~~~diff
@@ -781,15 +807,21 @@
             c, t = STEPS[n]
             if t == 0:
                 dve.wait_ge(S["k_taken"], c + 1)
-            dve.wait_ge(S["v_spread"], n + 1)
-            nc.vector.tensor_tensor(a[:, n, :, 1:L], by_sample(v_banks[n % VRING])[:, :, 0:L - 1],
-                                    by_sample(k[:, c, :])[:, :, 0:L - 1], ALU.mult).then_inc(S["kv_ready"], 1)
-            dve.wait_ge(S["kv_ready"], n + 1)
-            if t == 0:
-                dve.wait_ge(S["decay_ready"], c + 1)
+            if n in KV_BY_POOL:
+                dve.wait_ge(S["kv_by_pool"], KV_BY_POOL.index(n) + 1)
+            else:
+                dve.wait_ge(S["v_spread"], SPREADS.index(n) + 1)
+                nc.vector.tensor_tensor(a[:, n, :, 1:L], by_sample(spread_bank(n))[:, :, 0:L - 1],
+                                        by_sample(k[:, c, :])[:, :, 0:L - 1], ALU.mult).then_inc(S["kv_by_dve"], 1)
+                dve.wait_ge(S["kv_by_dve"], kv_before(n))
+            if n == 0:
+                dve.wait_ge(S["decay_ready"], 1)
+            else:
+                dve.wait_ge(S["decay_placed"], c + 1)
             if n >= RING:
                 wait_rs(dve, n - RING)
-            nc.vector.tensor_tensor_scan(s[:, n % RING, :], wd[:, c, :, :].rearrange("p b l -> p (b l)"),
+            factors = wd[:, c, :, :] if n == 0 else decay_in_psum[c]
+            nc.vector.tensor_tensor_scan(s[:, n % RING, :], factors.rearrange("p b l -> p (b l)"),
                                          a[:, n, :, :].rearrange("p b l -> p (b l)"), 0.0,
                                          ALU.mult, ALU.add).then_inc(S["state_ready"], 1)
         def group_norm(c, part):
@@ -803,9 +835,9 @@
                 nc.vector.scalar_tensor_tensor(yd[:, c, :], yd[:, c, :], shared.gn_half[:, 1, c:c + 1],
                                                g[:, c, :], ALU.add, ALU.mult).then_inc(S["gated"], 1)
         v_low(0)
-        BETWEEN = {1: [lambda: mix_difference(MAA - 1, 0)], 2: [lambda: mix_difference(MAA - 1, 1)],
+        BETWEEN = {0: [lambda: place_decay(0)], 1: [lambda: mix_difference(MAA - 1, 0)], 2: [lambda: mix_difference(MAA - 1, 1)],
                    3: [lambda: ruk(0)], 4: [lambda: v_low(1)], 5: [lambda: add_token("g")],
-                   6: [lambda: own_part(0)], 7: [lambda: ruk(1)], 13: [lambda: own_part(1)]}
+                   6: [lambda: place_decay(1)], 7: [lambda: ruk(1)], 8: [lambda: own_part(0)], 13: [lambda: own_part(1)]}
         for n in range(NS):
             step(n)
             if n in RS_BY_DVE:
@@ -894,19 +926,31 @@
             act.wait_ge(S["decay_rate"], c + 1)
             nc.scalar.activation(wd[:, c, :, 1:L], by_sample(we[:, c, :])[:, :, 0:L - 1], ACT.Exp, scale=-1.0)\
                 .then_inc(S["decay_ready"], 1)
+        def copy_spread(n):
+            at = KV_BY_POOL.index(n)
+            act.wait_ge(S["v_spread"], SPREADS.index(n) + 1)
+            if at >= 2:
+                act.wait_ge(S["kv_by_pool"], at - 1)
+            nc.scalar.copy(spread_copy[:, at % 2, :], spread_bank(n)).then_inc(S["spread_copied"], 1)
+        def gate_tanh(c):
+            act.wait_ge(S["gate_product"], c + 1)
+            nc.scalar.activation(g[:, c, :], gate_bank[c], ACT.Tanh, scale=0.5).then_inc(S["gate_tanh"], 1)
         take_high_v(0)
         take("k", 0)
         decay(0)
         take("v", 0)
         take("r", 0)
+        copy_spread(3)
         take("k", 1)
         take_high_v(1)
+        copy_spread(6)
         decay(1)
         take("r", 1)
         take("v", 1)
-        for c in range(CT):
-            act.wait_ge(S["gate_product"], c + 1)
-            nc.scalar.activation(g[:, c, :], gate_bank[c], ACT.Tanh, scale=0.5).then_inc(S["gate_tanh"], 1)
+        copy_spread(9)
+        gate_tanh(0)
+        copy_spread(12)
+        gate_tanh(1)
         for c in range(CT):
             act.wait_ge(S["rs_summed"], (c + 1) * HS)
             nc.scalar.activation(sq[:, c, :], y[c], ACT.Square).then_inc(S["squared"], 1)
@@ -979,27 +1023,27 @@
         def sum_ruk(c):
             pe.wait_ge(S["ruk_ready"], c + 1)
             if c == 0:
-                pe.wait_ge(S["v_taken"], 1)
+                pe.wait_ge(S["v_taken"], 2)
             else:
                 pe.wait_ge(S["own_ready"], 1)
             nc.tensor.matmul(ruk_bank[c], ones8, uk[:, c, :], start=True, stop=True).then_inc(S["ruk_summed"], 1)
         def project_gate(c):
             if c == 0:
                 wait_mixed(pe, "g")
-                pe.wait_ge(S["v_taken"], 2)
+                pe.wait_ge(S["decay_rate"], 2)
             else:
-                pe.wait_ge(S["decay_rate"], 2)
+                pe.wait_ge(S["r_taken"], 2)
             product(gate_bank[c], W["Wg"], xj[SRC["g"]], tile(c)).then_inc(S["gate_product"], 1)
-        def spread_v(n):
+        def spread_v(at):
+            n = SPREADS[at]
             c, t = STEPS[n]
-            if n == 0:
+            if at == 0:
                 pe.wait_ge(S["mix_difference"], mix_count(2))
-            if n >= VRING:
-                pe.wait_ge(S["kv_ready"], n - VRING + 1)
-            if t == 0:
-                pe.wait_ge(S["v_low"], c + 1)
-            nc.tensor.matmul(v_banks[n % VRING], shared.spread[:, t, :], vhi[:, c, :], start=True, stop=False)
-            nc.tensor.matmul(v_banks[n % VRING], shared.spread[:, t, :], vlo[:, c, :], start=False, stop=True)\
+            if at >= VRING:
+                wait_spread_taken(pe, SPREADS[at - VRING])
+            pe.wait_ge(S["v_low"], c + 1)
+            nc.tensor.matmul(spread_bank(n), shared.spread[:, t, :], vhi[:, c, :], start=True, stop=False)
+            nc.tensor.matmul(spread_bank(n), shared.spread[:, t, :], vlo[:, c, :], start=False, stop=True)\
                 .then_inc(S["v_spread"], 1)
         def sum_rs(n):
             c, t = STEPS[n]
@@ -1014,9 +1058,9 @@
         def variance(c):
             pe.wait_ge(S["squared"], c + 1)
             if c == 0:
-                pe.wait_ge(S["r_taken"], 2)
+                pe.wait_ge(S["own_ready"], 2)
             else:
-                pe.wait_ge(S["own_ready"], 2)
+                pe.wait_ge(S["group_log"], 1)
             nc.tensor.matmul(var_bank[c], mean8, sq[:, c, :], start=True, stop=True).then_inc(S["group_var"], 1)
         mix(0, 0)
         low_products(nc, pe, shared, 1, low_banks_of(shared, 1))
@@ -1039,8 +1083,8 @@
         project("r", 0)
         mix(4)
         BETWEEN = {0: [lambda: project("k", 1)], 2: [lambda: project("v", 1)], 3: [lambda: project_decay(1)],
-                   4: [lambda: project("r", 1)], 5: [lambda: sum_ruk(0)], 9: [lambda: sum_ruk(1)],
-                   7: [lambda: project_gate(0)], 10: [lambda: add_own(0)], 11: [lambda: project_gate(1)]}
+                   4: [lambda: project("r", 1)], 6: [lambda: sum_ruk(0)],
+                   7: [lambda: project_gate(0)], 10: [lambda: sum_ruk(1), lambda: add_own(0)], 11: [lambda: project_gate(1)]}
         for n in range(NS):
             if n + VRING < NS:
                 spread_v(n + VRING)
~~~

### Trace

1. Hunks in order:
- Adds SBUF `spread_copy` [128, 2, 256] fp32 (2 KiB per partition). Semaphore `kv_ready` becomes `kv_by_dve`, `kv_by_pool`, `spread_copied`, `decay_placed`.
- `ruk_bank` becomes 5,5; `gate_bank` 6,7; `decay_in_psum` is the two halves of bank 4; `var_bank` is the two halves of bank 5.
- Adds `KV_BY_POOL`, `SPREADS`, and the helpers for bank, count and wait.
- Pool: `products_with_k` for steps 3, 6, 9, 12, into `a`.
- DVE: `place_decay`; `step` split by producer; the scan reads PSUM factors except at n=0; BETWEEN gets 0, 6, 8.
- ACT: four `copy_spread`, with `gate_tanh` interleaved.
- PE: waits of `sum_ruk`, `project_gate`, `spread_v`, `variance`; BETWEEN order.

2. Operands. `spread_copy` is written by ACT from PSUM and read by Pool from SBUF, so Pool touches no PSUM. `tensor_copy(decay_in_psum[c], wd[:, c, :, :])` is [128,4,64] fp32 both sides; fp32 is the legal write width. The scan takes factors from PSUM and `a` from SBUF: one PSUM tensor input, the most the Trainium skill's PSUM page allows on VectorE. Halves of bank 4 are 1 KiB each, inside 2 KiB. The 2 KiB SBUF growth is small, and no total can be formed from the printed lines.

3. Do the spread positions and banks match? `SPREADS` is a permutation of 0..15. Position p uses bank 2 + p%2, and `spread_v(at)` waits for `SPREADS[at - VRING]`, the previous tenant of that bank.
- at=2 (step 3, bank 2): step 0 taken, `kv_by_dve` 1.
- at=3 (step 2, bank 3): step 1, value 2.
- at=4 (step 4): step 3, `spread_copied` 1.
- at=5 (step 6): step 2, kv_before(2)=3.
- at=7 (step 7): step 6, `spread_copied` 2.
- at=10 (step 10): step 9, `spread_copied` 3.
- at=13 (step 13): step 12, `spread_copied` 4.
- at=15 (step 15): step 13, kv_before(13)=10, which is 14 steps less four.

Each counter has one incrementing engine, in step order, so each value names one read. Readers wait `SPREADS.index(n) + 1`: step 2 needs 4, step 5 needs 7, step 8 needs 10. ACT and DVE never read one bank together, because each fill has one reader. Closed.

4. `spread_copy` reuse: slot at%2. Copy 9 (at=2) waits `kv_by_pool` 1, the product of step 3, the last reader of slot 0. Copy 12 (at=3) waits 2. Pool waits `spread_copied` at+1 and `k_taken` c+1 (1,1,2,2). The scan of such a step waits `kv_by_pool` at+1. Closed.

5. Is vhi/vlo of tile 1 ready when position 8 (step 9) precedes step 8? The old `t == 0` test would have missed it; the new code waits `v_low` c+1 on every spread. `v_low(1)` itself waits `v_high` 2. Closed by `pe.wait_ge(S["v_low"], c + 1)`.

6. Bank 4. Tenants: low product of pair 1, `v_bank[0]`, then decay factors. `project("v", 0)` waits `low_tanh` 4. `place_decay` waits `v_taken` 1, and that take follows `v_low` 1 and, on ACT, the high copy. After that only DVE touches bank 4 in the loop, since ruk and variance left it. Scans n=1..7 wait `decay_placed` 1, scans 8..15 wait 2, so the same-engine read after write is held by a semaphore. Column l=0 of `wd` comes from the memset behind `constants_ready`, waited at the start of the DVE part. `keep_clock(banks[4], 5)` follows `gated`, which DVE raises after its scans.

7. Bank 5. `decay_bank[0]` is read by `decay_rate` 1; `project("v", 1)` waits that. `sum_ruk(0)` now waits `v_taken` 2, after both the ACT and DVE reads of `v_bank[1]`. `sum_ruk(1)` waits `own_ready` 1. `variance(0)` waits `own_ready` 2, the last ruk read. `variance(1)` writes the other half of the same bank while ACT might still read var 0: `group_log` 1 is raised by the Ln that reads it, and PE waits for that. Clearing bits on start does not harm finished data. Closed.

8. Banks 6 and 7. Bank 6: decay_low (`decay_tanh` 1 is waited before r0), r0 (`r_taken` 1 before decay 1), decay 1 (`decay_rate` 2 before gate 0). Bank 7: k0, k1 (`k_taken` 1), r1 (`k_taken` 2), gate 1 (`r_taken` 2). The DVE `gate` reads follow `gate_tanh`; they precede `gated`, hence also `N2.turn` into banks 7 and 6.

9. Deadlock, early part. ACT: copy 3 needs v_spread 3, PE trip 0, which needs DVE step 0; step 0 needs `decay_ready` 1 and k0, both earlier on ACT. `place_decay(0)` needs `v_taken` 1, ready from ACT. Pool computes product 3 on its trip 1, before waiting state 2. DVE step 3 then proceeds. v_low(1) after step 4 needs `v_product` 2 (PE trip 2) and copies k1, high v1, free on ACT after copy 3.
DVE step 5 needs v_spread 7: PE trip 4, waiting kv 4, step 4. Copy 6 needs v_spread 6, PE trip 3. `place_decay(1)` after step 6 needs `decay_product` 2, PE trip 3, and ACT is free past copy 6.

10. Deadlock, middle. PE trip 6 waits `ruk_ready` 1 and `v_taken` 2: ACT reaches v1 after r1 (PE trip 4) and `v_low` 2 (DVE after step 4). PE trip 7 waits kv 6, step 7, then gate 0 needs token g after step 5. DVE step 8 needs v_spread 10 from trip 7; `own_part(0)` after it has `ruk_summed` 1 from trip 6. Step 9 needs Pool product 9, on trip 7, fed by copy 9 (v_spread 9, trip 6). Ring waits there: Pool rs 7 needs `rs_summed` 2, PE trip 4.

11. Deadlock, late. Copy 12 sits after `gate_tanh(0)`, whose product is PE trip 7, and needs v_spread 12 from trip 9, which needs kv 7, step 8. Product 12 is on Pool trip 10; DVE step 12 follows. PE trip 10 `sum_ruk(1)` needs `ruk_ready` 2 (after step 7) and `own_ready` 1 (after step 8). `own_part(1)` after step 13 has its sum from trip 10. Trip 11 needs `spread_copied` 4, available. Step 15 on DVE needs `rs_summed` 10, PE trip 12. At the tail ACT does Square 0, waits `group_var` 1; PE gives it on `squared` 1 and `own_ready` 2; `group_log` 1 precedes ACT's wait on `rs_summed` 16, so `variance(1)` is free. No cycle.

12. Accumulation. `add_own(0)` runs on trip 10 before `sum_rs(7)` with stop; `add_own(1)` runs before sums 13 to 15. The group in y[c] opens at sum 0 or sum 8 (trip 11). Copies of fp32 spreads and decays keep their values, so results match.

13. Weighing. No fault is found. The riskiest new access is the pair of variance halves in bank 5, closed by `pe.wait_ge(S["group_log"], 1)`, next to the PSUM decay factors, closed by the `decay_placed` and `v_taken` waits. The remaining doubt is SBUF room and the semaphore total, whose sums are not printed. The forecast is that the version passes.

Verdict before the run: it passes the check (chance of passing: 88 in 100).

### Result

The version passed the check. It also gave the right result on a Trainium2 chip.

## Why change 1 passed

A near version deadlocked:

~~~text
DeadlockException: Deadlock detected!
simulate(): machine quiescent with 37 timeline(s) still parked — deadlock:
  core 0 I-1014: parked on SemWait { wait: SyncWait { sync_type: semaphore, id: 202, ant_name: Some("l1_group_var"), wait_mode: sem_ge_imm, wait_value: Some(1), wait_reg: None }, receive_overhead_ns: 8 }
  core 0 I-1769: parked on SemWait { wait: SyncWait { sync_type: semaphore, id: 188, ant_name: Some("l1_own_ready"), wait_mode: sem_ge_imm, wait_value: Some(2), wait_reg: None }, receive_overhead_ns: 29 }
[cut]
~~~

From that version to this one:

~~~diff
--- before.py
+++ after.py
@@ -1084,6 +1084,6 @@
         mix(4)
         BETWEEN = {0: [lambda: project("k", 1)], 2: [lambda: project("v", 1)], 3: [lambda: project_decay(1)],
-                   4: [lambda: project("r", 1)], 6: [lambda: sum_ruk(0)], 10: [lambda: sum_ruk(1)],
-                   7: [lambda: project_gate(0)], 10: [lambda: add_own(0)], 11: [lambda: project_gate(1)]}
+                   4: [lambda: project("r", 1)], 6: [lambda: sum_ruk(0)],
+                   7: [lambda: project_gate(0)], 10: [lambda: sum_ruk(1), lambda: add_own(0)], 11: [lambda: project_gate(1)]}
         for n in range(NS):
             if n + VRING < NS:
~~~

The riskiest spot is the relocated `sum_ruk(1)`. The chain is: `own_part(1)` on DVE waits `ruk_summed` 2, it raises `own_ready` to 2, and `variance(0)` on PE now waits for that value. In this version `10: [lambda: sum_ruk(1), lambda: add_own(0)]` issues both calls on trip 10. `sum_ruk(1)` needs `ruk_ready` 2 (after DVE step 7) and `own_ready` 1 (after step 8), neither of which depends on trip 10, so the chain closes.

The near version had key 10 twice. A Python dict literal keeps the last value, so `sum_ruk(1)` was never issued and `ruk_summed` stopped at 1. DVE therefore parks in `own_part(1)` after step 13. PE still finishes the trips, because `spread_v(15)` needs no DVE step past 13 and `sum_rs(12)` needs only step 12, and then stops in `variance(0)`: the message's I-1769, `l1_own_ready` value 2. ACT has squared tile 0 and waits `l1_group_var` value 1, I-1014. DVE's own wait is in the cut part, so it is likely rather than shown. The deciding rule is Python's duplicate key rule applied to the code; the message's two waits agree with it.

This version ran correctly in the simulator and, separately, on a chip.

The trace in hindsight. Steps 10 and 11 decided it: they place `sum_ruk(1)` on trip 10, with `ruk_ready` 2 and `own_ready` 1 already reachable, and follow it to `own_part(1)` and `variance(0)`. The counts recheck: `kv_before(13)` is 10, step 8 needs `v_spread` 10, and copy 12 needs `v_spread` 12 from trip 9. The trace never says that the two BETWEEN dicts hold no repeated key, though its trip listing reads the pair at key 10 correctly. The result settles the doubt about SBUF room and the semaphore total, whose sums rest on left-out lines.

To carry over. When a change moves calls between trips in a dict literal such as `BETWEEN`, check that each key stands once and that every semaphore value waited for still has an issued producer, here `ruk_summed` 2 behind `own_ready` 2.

-*-*-

Keep both end lines and retype everything in the records above from the line containing "- at=4 (step" through the line containing "Each counter has", exactly, with nothing else.

- at=4 (step 4): step 3, `spread_copied` 1.
- at=5 (step 6): step 2, kv_before(2)=3.
- at=7 (step 7): step 6, `spread_copied` 2.
- at=10 (step 10): step 9, `spread_copied` 3.
- at=13 (step 13): step 12, `spread_copied` 4.
- at=15 (step 15): step 13, kv_before(13)=10, which is 14 steps less four.

Each counter has one incrementing engine, in step order, so each value names one read. Readers wait `SPREADS.index(n) + 1`: step 2 needs 4, step 5 needs 7, step 8 needs 10. ACT and DVE never read one bank together, because each fill has one reader. Closed.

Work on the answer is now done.